Direktur Jenderal Minyak dan Gas Bumi (Migas) Kementerian ESDM, Laode Sulaiman, menegaskan bahwa pemerintah telah menyiapkan langkah antisipasi komprehensif. Hal ini dilakukan guna mencegah krisis energi di dalam negeri, dengan tidak lagi hanya mengandalkan pasokan minyak mentah dari negara-negara Timur Tengah yang pengirimannya melalui Selat Hormuz.
"Kemarin sudah disampaikan oleh Pak Menteri bahwa kita tidak hanya mengandalkan sumber yang berasal dari negara Timur Tengah khususnya yang melewati Selat Hormuz, tapi juga ke negara-negara lain, termasuk kita juga kan melanjutkan kerjasama dengan badan usaha Amerika Serikat," ujar Laode saat ditemui di Kawasan Kilang Balongan, Indramayu, pada Jumat (13/3/2026).

Related Post
Sebelumnya, Menteri Energi dan Sumber Daya Mineral (ESDM) Bahlil Lahadalia telah menyampaikan kekhawatiran pemerintah terkait situasi geopolitik. Bahlil menjelaskan bahwa penutupan Selat Hormuz, yang dipicu oleh konflik antara Israel, Amerika Serikat, dan Iran, akan berdampak signifikan pada pasar energi global. Dalam konferensi pers di Kementerian ESDM pada Selasa (3/3/2026), Bahlil membeberkan bahwa setiap harinya, sekitar 20,1 juta barel minyak melewati Selat Hormuz.
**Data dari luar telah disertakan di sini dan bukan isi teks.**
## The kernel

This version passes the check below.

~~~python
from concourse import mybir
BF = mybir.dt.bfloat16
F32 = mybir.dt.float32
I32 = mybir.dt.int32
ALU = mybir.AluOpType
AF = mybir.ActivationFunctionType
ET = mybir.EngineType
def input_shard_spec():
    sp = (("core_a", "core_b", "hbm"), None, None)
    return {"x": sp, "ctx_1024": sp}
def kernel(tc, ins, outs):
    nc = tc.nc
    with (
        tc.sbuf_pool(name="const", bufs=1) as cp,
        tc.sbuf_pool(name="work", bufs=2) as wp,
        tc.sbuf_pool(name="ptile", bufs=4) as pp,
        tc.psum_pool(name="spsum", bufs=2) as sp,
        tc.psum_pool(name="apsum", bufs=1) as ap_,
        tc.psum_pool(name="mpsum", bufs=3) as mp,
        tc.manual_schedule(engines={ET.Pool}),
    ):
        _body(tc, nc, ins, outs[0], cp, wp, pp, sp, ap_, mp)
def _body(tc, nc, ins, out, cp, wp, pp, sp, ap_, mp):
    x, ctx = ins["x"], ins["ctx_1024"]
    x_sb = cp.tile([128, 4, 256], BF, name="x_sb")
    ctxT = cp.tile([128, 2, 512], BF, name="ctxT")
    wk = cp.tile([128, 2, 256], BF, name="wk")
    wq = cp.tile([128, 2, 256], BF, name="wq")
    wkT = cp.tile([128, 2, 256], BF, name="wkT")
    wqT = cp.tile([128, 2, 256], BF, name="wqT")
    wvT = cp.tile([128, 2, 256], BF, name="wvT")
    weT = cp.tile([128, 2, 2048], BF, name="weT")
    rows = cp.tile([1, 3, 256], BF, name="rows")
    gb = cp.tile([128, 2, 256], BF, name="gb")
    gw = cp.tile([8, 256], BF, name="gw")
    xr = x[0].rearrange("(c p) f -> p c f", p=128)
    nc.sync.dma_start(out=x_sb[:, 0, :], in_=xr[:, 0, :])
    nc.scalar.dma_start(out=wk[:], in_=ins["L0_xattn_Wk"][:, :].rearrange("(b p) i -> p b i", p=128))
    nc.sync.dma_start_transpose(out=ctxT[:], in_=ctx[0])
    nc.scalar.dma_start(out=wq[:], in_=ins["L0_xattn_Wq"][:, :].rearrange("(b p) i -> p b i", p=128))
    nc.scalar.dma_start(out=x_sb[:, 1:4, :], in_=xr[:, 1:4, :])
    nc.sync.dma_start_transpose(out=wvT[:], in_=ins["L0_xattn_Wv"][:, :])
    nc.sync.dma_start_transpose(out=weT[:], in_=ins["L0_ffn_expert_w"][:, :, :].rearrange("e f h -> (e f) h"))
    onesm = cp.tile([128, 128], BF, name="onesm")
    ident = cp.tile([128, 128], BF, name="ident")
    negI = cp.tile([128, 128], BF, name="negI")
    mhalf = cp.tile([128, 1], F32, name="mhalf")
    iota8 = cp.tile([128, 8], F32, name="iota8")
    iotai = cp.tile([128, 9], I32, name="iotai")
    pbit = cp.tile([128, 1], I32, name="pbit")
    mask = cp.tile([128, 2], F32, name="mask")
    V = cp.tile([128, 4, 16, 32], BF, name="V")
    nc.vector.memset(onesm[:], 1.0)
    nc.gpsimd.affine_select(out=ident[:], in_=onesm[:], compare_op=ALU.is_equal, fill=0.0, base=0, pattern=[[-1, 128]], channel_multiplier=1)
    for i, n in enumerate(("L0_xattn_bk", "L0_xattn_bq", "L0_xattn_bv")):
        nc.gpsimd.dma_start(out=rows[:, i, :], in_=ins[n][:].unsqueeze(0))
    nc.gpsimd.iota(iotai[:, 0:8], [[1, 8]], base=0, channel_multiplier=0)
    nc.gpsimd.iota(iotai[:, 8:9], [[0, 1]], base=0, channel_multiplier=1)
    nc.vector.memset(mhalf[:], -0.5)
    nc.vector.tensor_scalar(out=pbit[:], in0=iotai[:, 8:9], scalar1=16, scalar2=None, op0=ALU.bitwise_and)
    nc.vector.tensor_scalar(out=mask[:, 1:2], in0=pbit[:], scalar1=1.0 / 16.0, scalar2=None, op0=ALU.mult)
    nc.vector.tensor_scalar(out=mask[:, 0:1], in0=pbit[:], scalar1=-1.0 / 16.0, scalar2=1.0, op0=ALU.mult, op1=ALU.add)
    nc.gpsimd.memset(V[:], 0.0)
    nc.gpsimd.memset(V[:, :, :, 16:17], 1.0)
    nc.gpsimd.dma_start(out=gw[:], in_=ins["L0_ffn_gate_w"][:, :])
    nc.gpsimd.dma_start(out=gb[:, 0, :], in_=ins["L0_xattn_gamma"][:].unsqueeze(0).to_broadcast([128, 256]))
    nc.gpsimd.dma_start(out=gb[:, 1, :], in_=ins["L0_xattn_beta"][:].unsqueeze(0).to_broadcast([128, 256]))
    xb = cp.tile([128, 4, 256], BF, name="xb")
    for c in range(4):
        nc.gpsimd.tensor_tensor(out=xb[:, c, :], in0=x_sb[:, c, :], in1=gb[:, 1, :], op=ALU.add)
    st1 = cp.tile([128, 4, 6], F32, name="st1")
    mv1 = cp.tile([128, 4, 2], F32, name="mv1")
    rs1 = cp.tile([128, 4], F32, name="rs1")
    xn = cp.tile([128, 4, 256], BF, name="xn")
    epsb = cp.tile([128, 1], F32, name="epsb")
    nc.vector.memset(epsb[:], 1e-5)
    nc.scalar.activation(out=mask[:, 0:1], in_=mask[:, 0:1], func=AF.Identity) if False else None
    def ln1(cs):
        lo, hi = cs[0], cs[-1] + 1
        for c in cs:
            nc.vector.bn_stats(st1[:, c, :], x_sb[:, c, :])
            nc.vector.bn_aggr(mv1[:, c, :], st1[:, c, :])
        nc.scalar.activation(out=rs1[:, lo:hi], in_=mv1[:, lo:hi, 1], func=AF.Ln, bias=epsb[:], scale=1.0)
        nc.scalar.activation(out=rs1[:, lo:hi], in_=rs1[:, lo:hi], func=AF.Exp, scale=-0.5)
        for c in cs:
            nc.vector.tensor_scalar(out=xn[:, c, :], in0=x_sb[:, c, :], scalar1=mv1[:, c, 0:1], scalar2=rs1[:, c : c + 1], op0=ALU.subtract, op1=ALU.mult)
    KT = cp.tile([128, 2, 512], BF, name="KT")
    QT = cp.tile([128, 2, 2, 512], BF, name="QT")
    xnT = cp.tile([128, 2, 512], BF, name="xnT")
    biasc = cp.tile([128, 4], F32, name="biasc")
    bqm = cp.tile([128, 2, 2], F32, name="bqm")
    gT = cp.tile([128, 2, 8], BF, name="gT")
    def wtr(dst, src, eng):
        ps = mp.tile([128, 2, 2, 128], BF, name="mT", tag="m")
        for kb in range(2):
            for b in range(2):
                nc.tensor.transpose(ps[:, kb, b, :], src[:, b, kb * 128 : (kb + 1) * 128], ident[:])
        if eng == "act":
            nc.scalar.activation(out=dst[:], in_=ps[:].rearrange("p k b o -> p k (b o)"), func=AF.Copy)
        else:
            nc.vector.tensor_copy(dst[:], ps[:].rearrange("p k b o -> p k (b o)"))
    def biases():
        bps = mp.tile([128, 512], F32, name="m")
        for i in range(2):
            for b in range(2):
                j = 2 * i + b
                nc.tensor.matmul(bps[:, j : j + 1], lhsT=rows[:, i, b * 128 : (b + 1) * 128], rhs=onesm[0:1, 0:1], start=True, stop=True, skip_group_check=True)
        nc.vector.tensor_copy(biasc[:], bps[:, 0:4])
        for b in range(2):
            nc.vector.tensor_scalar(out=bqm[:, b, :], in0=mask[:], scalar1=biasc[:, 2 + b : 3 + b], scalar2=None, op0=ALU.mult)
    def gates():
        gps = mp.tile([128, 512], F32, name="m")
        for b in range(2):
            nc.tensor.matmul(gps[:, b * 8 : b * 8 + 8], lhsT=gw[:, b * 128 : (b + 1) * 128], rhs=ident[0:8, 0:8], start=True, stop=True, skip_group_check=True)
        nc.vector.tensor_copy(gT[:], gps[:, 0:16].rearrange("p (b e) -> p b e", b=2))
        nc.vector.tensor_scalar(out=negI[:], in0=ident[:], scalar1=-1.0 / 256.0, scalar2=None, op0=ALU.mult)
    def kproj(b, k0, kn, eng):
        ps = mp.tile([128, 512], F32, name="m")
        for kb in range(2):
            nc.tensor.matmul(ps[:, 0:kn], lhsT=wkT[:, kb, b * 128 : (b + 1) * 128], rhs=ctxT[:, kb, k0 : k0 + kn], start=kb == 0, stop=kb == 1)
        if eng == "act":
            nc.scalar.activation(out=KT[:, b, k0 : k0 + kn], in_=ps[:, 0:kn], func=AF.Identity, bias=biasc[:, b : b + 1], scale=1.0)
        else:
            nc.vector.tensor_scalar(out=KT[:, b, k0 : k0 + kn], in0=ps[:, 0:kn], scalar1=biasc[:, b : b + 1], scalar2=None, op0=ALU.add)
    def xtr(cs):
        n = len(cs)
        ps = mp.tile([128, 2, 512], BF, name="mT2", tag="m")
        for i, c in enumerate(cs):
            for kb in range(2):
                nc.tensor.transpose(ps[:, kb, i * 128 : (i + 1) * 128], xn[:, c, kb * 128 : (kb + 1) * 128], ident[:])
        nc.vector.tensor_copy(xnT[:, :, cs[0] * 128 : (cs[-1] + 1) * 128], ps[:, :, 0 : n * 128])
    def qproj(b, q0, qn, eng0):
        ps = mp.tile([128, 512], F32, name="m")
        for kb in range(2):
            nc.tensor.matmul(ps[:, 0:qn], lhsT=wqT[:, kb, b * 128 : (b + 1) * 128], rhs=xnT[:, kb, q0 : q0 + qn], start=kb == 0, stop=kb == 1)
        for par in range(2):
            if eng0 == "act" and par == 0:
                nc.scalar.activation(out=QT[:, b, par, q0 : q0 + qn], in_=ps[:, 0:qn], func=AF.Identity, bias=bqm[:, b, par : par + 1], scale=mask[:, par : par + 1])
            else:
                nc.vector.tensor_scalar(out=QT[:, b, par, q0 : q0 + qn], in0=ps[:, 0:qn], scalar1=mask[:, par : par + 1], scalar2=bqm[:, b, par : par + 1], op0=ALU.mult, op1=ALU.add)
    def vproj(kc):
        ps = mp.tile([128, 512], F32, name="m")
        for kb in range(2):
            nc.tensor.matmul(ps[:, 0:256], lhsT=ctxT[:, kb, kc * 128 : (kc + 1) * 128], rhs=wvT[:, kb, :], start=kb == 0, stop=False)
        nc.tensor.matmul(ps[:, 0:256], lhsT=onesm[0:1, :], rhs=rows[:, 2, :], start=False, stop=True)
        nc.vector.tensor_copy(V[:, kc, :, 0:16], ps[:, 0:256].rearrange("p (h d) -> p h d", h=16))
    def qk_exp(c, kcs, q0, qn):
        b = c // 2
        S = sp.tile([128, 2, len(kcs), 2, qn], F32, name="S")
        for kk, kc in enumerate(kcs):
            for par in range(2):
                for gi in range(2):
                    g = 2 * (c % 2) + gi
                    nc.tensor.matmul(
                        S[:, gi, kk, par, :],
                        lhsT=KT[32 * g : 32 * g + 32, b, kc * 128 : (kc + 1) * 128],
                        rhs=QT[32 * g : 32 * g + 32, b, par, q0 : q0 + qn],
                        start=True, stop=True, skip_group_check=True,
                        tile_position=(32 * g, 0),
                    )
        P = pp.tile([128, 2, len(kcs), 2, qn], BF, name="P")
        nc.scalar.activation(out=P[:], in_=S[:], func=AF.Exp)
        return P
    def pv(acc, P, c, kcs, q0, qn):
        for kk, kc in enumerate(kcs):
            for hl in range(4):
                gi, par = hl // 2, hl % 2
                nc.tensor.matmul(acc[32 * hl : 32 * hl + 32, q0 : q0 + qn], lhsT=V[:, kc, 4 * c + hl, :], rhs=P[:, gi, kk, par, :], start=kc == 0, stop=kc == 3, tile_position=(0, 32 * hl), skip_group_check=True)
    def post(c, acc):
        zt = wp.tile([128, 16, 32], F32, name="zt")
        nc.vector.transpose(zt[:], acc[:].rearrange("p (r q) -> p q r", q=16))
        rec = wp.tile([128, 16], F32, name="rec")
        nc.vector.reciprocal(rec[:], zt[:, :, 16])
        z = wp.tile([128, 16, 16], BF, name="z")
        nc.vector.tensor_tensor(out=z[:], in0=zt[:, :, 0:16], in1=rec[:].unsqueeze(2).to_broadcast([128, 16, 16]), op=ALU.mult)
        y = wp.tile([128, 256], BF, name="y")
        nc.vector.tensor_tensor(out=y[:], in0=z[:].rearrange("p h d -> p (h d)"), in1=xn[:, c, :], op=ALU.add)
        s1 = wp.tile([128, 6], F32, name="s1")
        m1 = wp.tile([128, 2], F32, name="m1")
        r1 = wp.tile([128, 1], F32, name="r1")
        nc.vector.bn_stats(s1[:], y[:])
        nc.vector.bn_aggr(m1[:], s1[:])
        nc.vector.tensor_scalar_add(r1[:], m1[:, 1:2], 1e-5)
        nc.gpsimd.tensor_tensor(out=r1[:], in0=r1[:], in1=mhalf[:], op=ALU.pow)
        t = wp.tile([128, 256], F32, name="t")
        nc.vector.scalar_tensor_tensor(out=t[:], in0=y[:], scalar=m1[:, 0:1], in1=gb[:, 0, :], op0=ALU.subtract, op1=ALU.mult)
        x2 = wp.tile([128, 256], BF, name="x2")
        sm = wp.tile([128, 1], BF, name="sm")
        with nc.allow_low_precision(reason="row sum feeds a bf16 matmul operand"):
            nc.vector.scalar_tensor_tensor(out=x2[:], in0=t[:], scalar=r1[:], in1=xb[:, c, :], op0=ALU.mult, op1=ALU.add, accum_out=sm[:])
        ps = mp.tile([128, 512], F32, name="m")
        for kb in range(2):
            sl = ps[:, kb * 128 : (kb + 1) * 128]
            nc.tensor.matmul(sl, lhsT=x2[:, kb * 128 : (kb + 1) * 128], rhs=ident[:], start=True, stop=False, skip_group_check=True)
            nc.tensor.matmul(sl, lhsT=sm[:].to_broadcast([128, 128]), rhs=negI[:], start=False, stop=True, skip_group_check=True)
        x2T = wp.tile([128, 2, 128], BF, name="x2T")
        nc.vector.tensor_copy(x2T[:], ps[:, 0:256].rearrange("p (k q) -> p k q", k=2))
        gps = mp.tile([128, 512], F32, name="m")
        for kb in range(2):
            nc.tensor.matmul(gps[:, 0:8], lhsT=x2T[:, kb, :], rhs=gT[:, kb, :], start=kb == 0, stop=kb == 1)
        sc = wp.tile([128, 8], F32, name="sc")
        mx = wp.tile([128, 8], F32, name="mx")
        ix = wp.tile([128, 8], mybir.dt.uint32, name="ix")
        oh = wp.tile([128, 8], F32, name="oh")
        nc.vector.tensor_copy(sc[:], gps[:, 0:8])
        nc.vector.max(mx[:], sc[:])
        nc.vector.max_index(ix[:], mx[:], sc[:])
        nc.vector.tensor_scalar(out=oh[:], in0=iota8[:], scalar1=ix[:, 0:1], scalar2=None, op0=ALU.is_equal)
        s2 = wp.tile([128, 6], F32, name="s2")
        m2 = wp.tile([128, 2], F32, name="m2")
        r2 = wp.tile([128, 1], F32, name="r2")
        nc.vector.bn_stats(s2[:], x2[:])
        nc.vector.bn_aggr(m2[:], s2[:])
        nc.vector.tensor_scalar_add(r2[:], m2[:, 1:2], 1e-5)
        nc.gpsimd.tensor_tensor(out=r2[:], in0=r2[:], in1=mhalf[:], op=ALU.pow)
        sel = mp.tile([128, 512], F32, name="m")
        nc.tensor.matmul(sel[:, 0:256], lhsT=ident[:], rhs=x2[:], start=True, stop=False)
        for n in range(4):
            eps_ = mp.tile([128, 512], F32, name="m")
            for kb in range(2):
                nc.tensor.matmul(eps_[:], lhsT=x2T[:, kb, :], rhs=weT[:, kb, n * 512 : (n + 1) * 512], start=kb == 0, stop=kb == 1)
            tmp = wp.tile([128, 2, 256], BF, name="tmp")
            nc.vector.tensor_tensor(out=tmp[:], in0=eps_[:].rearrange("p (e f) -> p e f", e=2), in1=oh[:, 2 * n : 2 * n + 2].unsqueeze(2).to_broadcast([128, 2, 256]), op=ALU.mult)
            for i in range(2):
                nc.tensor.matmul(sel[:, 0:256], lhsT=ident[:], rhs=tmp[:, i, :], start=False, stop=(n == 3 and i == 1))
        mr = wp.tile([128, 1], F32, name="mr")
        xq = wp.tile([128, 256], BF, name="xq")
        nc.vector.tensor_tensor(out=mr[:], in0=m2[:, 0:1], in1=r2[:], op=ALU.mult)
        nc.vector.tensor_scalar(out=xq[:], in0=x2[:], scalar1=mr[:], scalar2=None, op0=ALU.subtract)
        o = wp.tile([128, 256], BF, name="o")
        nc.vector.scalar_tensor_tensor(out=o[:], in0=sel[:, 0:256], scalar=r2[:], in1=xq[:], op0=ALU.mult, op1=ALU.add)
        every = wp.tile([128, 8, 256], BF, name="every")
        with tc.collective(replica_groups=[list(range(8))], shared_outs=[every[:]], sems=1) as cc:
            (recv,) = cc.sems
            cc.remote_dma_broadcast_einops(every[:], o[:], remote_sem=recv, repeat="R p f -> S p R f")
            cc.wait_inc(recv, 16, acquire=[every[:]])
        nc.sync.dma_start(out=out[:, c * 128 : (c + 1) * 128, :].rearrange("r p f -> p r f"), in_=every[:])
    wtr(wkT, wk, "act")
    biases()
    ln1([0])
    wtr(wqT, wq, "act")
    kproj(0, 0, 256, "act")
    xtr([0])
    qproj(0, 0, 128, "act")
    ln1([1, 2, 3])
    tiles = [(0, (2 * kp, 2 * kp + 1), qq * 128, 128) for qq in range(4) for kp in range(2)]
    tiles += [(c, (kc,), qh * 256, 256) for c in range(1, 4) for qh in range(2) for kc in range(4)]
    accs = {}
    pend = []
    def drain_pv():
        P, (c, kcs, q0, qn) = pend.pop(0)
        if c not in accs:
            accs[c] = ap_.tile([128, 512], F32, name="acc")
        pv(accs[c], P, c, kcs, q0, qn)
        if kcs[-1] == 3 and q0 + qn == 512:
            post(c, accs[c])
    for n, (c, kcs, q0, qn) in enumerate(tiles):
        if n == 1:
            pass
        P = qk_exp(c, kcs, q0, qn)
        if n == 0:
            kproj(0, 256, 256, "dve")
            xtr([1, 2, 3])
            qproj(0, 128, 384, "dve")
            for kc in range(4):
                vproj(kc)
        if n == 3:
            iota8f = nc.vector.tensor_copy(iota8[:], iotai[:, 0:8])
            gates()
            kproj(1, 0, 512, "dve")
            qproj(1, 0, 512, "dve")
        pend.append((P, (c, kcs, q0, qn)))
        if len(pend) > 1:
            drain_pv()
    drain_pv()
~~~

Ia memerinci, dari total impor minyak mentah Indonesia, sekitar 20-25% selama ini memang berasal dari kawasan Timur Tengah dan distribusinya melalui selat strategis tersebut. Namun, sisanya dipasok dari berbagai negara lain seperti Afrika, Amerika Serikat, dan Brasil.
Oleh karena itu, guna mengantisipasi potensi kekurangan pasokan dan meminimalisir risiko terperangkap dalam dinamika global yang tidak menentu, pemerintah berencana mengalihkan sebagian impor minyak mentah dari Timur Tengah langsung ke Amerika Serikat. Langkah strategis ini diharapkan dapat menjaga stabilitas pasokan energi nasional di tengah ketidakpastian global.